---------- Material provided
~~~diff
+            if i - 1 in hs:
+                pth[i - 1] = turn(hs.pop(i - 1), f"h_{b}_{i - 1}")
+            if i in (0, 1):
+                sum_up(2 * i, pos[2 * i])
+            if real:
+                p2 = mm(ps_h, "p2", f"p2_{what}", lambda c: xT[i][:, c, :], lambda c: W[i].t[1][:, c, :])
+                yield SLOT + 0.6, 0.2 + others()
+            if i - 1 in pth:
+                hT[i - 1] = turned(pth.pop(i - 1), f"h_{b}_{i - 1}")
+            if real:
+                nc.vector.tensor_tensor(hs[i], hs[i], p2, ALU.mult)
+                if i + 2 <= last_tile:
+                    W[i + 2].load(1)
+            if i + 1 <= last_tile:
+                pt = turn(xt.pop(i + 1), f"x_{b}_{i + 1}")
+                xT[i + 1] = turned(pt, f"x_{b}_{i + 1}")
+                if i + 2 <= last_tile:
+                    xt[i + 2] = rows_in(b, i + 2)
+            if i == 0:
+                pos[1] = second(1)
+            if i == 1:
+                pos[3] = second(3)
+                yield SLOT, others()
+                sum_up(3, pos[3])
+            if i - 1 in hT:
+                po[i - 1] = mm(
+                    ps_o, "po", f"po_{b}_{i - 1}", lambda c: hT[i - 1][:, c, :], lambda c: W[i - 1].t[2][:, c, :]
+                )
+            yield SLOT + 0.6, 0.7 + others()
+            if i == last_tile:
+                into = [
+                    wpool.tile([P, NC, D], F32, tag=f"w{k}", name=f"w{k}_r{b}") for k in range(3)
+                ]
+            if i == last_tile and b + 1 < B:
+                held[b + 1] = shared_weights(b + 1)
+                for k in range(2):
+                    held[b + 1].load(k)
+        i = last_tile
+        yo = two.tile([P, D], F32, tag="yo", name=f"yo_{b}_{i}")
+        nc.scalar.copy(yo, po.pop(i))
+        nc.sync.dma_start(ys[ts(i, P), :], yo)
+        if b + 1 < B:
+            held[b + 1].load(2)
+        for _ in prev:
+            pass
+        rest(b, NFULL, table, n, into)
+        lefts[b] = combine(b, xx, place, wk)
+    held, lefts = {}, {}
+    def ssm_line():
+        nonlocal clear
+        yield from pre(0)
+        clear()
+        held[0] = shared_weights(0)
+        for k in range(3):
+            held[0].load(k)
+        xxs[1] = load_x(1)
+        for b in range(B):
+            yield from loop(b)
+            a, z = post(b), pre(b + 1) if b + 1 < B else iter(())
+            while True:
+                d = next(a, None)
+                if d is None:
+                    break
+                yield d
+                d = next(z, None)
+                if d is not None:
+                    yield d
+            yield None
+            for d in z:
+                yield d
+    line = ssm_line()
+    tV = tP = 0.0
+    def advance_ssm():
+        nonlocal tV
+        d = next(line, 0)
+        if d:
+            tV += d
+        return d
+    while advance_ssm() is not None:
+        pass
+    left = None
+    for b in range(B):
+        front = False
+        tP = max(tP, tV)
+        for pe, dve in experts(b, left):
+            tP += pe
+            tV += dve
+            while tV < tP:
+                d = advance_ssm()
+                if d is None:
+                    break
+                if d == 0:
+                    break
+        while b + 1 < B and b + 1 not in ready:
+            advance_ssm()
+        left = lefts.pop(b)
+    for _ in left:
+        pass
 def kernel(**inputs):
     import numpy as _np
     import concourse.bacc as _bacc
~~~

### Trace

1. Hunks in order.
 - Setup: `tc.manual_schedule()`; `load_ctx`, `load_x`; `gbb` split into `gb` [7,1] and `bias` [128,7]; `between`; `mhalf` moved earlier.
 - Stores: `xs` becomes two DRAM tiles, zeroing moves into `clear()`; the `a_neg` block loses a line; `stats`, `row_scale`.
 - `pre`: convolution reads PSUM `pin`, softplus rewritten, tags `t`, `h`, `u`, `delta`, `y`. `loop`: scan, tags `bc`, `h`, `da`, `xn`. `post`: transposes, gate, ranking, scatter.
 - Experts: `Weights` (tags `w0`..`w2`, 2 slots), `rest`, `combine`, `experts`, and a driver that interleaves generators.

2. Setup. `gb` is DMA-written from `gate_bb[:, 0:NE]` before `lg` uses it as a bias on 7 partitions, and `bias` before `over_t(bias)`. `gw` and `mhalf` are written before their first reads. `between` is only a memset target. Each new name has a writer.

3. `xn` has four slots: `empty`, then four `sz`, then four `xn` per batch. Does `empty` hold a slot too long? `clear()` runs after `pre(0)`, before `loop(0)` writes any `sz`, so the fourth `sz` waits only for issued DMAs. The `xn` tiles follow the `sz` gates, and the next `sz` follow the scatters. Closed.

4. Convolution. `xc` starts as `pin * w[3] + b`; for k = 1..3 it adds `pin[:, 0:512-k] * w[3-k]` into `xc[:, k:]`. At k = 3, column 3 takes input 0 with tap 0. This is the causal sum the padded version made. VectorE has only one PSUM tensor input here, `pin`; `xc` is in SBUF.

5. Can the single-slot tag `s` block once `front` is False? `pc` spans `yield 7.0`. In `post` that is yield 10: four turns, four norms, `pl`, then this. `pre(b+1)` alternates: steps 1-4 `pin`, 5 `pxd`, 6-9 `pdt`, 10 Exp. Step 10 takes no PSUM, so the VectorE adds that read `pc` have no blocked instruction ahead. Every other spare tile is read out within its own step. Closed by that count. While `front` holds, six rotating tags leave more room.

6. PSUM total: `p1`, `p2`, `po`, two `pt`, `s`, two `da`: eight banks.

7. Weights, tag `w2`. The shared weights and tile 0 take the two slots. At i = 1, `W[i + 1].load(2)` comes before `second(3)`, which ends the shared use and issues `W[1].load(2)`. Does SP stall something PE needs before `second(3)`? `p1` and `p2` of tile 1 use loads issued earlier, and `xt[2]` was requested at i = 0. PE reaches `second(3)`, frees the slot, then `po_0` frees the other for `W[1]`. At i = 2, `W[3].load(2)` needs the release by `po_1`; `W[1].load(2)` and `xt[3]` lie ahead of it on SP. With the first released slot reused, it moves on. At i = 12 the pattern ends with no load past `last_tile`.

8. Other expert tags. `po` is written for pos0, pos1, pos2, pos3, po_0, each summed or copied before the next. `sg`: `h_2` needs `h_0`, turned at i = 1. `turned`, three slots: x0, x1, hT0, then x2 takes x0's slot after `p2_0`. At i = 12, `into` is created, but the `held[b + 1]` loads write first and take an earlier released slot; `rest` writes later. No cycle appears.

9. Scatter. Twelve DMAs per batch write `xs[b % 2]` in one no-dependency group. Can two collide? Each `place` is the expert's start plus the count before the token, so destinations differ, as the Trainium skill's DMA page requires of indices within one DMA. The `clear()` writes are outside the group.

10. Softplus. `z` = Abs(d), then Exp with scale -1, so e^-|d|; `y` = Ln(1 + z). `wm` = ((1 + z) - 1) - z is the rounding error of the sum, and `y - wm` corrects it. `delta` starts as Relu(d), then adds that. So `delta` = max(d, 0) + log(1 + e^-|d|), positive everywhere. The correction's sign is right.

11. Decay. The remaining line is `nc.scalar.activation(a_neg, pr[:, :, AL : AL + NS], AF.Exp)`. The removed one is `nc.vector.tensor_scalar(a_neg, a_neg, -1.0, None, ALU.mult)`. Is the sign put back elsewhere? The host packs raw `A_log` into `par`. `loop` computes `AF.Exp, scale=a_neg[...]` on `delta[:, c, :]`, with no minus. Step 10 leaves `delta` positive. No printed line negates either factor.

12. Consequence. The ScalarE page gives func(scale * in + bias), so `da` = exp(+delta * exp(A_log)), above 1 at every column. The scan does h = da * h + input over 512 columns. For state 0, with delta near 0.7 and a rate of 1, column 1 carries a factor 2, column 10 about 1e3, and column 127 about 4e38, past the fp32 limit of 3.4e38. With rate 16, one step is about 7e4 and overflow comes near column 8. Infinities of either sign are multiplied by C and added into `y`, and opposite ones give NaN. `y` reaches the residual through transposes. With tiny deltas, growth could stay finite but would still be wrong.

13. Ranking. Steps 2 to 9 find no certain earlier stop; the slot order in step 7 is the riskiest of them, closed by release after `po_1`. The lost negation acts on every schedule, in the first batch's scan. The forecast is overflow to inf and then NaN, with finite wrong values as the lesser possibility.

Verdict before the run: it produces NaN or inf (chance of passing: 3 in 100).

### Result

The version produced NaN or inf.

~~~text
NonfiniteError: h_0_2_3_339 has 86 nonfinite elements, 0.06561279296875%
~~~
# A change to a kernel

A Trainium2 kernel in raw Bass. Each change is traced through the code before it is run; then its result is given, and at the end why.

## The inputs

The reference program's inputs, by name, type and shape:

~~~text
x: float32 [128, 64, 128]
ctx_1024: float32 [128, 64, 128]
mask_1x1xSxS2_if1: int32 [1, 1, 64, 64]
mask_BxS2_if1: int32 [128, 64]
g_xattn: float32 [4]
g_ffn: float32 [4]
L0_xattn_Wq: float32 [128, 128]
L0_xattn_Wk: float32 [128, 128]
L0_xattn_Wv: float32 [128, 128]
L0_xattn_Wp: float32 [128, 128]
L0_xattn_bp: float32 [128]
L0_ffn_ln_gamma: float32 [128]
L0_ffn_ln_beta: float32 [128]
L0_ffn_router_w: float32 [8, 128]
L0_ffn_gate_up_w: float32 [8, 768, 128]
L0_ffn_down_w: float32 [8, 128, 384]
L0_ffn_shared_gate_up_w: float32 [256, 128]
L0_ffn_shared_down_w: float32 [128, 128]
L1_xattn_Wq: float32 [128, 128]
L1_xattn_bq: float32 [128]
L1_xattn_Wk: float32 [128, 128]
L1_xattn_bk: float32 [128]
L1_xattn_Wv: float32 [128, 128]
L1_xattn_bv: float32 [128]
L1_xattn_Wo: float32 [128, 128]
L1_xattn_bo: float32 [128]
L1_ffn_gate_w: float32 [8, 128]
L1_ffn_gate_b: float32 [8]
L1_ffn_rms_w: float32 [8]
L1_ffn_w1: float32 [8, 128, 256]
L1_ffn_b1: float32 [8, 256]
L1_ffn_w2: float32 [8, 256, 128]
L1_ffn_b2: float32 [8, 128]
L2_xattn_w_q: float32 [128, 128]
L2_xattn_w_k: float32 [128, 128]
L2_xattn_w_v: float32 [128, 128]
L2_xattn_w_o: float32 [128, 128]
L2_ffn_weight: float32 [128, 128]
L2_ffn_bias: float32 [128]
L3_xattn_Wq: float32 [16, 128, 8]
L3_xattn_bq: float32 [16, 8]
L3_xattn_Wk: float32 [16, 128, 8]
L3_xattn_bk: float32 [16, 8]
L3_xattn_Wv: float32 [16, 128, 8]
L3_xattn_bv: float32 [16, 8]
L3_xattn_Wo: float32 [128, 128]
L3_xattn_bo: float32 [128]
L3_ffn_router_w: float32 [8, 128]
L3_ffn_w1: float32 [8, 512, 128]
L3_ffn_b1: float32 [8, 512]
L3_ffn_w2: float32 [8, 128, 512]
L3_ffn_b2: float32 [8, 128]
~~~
--------------------
**Exercise directions:** Among the entries, copy every line containing the word "version".

**Solution for this problem:**
4. Convolution. `xc` starts as `pin * w[3] + b`; for k = 1..3 it adds `pin[:, 0:512-k] * w[3-k]` into `xc[:, k:]`. At k = 3, column 3 takes input 0 with tap 0. This is the causal sum the padded version made. VectorE has only one PSUM tensor input here, `pin`; `xc` is in SBUF.
The version produced NaN or inf.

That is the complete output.